2018 may have marked the fall of the FAANGs as a group, but Amazon (AMZN) has still held up relatively well given the negative systematic factors of the past few months. Yes, it's hard to ignore that the stock is down around 24% from its early September peak at $2050, and that the current price is not far above the stock's November trough. But considering the prolonged period of high volatility and sharp declines seen in both the overall equity markets as well as the retail sector, Amazon stock is still up impressively year to date.
The period from the beginning of October to now has obviously not been a good time to be long stocks. And Amazon has been no exception. But long-term AMZN investors have still been very well-rewarded this year, as the stock has climbed over 32% since January (as of Tuesday's market close), even after taking into account the steep fourth-quarter slide.
As for the retail sector (represented by the SPDR S&P Retail ETF, XRT), returns have been abysmal at -8% year to date. (The S&P 500 as a whole is not doing much better at nearly -5% YTD.) The XRT ETF holds many major retail stocks – its top five holdings are Nutrisystem, AutoZone, Walgreens Boots Alliance, Casey's General Stores, and Kroger. Amazon.com is not one of them. The long-held notion that Amazon is killing retail may not be too off the mark.
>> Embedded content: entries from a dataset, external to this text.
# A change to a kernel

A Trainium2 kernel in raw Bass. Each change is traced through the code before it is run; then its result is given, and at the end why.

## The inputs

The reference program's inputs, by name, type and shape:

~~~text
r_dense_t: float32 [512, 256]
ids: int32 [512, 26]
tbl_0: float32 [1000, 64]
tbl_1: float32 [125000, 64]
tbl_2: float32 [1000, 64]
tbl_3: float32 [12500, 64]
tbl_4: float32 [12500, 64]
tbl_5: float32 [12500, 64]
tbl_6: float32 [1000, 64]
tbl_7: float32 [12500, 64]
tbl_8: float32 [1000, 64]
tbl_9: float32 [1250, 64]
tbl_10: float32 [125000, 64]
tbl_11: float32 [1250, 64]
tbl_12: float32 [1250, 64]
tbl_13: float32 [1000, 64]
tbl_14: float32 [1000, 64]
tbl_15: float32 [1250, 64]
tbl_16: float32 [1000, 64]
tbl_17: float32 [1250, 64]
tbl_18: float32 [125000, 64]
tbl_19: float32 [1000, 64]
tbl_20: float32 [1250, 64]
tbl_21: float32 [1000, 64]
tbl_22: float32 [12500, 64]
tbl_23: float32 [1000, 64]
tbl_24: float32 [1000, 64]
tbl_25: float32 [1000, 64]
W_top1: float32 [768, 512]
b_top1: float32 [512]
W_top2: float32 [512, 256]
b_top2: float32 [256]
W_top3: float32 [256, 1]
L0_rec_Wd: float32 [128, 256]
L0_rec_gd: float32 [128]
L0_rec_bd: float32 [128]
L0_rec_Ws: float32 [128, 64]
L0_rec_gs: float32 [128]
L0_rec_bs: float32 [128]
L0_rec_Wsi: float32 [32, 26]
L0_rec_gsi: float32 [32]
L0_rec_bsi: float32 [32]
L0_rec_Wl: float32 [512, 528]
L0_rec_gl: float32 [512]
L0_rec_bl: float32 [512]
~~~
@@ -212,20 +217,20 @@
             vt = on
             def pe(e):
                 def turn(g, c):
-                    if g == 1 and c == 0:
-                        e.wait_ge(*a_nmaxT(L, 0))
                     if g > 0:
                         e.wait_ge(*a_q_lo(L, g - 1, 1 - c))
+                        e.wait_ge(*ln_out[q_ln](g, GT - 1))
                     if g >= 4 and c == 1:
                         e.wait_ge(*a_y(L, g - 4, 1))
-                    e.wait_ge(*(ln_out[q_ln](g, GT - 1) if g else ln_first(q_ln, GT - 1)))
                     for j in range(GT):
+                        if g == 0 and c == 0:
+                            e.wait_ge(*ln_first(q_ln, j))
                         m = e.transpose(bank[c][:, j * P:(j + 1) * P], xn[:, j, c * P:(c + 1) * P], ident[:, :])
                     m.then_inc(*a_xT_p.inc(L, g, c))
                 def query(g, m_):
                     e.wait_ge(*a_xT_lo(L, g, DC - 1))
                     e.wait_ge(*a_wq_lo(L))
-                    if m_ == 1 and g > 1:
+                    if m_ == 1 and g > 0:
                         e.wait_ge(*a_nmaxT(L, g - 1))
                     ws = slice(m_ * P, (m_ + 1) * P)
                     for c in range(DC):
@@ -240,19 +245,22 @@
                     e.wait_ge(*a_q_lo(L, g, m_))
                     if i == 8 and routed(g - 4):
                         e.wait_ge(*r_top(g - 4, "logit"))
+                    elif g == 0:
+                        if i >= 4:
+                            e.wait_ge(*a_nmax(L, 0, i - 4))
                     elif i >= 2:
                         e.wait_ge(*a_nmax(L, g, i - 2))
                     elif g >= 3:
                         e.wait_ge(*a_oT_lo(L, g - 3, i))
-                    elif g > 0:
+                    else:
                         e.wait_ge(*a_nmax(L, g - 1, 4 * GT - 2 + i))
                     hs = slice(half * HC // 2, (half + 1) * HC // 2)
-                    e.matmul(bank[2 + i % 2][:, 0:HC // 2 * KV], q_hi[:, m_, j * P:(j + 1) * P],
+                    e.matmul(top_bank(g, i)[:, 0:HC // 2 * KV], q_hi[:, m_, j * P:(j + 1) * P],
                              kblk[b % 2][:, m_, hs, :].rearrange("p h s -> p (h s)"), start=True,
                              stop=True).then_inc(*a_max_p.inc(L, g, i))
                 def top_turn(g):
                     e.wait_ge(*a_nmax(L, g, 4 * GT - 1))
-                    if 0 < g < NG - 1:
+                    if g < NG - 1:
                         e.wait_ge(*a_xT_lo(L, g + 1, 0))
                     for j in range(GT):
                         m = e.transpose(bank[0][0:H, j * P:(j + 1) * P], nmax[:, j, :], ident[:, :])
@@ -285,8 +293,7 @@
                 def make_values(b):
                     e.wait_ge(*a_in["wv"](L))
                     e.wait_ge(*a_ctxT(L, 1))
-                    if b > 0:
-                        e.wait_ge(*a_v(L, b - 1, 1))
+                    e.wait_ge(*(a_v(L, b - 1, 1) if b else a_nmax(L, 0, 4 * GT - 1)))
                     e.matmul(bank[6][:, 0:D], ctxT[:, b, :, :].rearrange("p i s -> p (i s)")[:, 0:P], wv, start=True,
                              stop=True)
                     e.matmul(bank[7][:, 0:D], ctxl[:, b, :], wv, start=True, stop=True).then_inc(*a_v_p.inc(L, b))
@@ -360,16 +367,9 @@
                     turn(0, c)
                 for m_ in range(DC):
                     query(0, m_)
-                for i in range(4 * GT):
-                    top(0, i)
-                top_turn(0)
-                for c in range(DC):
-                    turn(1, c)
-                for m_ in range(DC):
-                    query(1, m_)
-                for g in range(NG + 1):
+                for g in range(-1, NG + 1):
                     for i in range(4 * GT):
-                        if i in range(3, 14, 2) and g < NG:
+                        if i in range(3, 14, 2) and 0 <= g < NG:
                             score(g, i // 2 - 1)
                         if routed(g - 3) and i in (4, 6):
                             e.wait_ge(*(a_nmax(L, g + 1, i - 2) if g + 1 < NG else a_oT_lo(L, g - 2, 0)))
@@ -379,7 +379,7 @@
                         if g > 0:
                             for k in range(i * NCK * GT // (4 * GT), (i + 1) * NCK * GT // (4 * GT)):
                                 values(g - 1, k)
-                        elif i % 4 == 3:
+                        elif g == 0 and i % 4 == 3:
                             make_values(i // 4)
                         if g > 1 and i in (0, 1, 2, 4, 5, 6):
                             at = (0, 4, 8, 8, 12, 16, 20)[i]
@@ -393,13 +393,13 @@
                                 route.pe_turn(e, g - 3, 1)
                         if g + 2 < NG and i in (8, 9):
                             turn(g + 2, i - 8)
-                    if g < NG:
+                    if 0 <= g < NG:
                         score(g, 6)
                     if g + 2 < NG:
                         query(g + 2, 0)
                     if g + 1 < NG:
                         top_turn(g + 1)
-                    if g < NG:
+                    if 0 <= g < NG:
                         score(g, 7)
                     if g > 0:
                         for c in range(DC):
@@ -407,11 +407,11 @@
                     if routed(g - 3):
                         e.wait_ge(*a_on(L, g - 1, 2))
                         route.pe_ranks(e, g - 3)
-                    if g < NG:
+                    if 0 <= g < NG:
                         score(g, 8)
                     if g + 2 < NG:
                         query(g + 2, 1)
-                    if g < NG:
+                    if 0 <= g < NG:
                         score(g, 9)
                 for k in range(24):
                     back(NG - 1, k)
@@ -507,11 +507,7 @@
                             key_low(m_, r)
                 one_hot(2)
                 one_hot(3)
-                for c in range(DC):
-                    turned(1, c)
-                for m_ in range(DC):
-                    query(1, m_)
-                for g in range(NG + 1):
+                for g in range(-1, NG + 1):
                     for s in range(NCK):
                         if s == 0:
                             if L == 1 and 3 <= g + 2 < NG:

From a technical analysis perspective, although Amazon's stock is down sharply and obviously weak compared to its own past highs, it's still showing clear relative strength against both the overall market as well as the retail sector. Both the S&P 500 and XRT have hit lower lows in the past few days, while AMZN has not yet broken down to hit a new low. This further displays Amazon's resilience under pressure and its comparative appeal as a potential long-term investment.